***** THE INPUT *****

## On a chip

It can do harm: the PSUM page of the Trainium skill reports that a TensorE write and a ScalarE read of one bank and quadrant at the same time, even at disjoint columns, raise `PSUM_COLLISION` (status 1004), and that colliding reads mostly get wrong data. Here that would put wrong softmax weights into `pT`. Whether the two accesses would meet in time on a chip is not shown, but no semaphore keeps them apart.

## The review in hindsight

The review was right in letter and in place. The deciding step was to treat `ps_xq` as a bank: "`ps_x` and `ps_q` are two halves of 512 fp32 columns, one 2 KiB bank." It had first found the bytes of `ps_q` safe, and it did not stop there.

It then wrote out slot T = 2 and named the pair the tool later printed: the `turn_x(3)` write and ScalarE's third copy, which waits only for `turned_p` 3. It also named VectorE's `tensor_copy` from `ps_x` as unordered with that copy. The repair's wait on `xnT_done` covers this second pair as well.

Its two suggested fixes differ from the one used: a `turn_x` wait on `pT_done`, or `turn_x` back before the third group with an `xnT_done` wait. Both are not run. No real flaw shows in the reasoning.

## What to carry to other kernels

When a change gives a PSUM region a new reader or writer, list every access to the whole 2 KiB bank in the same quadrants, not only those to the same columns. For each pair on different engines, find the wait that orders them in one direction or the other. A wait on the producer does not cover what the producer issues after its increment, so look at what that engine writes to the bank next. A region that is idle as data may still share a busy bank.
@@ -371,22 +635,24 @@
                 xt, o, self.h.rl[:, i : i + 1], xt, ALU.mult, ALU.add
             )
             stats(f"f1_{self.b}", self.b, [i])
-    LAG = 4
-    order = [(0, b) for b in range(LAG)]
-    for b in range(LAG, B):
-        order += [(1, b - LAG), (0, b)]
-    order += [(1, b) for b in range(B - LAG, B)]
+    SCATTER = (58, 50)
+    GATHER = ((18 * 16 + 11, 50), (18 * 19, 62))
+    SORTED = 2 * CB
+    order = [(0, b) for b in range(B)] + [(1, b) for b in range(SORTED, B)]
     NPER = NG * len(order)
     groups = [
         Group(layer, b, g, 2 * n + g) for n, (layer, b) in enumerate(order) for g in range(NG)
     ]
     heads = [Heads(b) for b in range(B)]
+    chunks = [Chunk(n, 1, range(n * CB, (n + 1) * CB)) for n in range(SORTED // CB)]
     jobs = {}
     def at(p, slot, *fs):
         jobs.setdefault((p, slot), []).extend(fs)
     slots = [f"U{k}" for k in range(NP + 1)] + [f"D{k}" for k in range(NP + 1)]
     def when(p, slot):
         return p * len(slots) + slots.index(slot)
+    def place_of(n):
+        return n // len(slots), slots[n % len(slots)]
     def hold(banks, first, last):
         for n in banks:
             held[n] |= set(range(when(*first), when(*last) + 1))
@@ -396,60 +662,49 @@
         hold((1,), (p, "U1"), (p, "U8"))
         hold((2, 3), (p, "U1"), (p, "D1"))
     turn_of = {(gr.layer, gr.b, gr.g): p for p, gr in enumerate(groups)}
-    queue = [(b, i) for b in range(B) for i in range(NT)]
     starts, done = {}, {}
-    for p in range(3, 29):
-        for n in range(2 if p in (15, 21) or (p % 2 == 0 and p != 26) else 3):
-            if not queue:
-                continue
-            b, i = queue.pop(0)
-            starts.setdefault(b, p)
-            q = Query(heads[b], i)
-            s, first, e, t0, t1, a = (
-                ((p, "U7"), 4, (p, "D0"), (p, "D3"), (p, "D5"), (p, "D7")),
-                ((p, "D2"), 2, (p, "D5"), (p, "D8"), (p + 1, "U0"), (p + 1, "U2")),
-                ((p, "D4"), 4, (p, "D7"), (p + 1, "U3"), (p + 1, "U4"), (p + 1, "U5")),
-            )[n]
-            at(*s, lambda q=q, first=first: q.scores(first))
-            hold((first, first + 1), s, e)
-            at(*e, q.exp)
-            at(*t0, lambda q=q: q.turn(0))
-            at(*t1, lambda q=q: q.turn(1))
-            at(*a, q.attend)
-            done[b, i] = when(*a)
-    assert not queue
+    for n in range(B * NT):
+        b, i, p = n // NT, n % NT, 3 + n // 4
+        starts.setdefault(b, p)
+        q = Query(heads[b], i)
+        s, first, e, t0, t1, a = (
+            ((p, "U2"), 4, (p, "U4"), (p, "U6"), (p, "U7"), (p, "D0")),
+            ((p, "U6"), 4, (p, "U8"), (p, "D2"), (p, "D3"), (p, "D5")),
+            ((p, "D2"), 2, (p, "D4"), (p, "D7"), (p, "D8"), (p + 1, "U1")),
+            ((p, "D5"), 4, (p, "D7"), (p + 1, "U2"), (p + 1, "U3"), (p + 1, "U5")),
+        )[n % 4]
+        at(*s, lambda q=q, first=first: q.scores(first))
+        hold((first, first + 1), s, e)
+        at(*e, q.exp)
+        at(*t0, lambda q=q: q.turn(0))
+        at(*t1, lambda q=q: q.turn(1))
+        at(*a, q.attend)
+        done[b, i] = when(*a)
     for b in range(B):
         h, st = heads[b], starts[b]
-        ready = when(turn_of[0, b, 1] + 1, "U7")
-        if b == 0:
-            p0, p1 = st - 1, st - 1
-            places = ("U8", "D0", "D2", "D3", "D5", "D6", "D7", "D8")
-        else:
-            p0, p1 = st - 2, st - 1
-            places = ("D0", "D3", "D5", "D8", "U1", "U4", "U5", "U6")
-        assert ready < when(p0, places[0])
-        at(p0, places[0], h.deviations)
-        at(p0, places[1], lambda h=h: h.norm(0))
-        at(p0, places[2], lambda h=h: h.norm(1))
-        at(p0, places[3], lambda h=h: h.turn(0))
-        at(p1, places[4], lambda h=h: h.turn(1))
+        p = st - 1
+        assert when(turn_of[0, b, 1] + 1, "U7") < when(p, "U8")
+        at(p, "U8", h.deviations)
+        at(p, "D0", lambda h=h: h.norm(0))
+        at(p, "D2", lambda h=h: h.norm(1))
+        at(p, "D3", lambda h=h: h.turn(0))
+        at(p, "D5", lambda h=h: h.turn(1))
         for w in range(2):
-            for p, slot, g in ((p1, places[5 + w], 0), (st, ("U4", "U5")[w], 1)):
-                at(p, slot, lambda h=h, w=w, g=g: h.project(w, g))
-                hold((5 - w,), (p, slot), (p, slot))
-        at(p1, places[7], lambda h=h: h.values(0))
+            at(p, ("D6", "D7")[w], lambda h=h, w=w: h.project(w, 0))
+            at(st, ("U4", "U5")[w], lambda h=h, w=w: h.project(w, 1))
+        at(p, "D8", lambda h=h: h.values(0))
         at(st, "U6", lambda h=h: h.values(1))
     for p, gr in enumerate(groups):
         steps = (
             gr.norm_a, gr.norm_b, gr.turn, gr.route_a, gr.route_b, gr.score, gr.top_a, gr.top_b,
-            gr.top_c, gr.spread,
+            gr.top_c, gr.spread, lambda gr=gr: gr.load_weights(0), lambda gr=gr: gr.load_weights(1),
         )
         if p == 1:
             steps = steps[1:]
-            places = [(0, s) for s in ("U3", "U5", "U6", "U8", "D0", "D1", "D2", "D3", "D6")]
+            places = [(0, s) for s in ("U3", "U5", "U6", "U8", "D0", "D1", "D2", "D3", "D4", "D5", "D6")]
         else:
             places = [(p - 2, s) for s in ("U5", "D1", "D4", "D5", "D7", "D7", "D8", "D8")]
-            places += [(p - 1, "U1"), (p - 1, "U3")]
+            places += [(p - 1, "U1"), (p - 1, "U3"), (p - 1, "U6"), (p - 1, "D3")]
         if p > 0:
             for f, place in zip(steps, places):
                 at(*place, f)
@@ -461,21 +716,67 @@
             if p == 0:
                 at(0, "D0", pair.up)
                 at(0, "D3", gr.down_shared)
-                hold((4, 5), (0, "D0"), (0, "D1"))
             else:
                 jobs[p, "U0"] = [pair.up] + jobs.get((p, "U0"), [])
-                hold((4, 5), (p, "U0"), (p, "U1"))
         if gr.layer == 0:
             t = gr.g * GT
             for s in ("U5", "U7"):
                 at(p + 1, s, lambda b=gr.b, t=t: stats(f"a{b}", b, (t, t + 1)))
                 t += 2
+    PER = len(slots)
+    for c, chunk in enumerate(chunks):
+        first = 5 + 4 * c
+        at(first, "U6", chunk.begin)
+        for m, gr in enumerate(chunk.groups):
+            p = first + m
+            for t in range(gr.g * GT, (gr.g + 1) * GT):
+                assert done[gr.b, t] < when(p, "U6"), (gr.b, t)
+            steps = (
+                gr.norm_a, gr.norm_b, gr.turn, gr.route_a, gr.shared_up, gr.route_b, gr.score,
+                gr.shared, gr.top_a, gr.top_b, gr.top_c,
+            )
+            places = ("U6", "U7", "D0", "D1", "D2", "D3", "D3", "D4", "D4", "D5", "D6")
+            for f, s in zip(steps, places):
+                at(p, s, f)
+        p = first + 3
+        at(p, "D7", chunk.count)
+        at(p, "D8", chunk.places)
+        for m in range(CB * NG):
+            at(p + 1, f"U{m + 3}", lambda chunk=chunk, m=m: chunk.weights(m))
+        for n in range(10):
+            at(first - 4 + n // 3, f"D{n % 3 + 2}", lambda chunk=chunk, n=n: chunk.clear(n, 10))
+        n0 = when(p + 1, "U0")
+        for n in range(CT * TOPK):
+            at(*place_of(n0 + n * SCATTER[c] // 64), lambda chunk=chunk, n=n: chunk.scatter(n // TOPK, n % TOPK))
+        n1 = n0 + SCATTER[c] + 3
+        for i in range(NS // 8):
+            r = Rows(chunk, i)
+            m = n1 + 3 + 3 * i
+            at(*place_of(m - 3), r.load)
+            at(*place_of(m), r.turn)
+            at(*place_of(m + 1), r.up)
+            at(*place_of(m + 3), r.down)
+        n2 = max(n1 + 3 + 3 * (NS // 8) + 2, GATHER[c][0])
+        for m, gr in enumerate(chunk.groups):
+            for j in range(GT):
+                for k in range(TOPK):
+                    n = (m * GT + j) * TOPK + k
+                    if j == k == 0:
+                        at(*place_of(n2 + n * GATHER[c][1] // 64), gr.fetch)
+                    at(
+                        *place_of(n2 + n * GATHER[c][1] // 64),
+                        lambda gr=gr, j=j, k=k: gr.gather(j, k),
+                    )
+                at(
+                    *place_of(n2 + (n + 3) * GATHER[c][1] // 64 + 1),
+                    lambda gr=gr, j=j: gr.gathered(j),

*****
***** THE INPUT *****

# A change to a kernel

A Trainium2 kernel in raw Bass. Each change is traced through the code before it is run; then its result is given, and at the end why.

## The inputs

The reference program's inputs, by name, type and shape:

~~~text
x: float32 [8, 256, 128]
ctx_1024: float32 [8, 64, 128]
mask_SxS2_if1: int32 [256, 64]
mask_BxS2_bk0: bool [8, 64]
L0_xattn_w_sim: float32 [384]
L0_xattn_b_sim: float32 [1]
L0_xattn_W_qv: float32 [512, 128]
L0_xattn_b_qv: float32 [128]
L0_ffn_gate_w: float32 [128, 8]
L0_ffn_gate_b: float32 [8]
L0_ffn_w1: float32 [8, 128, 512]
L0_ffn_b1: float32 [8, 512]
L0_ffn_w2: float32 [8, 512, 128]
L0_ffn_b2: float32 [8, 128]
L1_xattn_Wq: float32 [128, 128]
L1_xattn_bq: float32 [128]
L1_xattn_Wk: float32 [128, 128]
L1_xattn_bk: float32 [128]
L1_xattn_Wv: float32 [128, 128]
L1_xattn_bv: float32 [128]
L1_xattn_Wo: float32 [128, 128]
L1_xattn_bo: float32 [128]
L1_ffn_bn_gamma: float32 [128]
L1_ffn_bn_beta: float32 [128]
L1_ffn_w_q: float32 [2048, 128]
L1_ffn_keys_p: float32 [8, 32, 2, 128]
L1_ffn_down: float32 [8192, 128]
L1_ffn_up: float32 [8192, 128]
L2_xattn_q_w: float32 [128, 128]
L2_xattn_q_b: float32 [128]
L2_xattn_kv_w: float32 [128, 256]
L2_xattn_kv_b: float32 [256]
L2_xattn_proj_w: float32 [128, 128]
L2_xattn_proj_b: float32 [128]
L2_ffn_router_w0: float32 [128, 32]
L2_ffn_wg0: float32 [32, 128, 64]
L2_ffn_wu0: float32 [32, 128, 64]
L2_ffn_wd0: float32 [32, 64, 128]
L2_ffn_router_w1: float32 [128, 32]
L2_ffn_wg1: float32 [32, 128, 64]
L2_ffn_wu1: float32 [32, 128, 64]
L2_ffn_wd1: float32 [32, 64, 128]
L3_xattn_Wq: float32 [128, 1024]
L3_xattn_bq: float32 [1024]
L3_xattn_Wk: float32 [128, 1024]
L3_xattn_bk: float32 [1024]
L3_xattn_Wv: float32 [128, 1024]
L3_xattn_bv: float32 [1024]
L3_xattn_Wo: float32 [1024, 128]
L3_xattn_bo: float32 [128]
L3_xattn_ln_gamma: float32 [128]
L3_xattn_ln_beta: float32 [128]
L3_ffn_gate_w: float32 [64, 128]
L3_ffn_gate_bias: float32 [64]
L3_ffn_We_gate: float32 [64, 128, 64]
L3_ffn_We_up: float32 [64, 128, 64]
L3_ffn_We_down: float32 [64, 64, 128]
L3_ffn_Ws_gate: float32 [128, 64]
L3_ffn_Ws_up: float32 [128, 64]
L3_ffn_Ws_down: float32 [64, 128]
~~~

*****

◆ EXERCISE REQUIREMENTS ◆
All lines above from the one containing "## On a chip" to the one containing "range(B - LAG, B)]" must be repeated exactly, both lines included, and no others.

◆ ANSWER TO THIS EXERCISE ◆
## On a chip

It can do harm: the PSUM page of the Trainium skill reports that a TensorE write and a ScalarE read of one bank and quadrant at the same time, even at disjoint columns, raise `PSUM_COLLISION` (status 1004), and that colliding reads mostly get wrong data. Here that would put wrong softmax weights into `pT`. Whether the two accesses would meet in time on a chip is not shown, but no semaphore keeps them apart.

## The review in hindsight

The review was right in letter and in place. The deciding step was to treat `ps_xq` as a bank: "`ps_x` and `ps_q` are two halves of 512 fp32 columns, one 2 KiB bank." It had first found the bytes of `ps_q` safe, and it did not stop there.

It then wrote out slot T = 2 and named the pair the tool later printed: the `turn_x(3)` write and ScalarE's third copy, which waits only for `turned_p` 3. It also named VectorE's `tensor_copy` from `ps_x` as unordered with that copy. The repair's wait on `xnT_done` covers this second pair as well.

Its two suggested fixes differ from the one used: a `turn_x` wait on `pT_done`, or `turn_x` back before the third group with an `xnT_done` wait. Both are not run. No real flaw shows in the reasoning.

## What to carry to other kernels

When a change gives a PSUM region a new reader or writer, list every access to the whole 2 KiB bank in the same quadrants, not only those to the same columns. For each pair on different engines, find the wait that orders them in one direction or the other. A wait on the producer does not cover what the producer issues after its increment, so look at what that engine writes to the bank next. A region that is idle as data may still share a busy bank.
@@ -371,22 +635,24 @@
                 xt, o, self.h.rl[:, i : i + 1], xt, ALU.mult, ALU.add
             )
             stats(f"f1_{self.b}", self.b, [i])
-    LAG = 4
-    order = [(0, b) for b in range(LAG)]
-    for b in range(LAG, B):
-        order += [(1, b - LAG), (0, b)]
-    order += [(1, b) for b in range(B - LAG, B)]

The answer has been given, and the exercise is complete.